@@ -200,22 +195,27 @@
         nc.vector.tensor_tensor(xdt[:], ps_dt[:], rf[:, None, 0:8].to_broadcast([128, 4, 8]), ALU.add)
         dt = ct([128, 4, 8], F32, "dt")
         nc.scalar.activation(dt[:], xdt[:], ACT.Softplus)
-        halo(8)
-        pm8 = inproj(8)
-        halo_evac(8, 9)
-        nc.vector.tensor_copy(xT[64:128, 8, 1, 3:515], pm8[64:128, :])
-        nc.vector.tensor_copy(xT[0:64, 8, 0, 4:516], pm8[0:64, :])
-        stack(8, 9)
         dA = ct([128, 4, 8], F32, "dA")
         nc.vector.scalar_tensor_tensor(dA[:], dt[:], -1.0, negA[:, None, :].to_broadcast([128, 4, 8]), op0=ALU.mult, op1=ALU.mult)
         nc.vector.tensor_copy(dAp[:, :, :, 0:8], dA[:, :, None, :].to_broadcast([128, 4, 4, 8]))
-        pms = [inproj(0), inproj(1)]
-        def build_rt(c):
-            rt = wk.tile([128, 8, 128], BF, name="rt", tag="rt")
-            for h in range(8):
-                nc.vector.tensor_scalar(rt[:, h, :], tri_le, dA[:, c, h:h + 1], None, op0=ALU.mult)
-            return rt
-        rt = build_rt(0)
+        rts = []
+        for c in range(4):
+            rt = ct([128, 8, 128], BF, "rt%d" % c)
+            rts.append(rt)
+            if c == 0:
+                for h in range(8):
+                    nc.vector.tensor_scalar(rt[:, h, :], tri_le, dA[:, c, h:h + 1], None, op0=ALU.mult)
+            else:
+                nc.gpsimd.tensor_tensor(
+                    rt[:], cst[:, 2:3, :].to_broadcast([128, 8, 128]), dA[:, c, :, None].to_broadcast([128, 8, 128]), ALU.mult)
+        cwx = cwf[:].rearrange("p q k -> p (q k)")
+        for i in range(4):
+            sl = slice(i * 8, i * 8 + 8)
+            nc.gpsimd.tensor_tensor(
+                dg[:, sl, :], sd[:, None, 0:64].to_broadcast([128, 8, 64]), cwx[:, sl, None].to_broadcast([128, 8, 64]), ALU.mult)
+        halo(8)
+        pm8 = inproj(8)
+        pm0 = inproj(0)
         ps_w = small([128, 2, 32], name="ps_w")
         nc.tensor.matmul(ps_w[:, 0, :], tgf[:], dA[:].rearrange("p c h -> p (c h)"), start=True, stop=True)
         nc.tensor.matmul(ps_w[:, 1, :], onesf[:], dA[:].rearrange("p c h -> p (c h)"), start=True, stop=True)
━━━━━━━━━━━━━━━━━━━━━━━━━━━━━━
### Exercise prompt
Where in the entries above does the word "rearrange" appear? Copy each line that has it.

### Exercise response
+        cwx = cwf[:].rearrange("p q k -> p (q k)")
         nc.tensor.matmul(ps_w[:, 0, :], tgf[:], dA[:].rearrange("p c h -> p (c h)"), start=True, stop=True)
         nc.tensor.matmul(ps_w[:, 1, :], onesf[:], dA[:].rearrange("p c h -> p (c h)"), start=True, stop=True)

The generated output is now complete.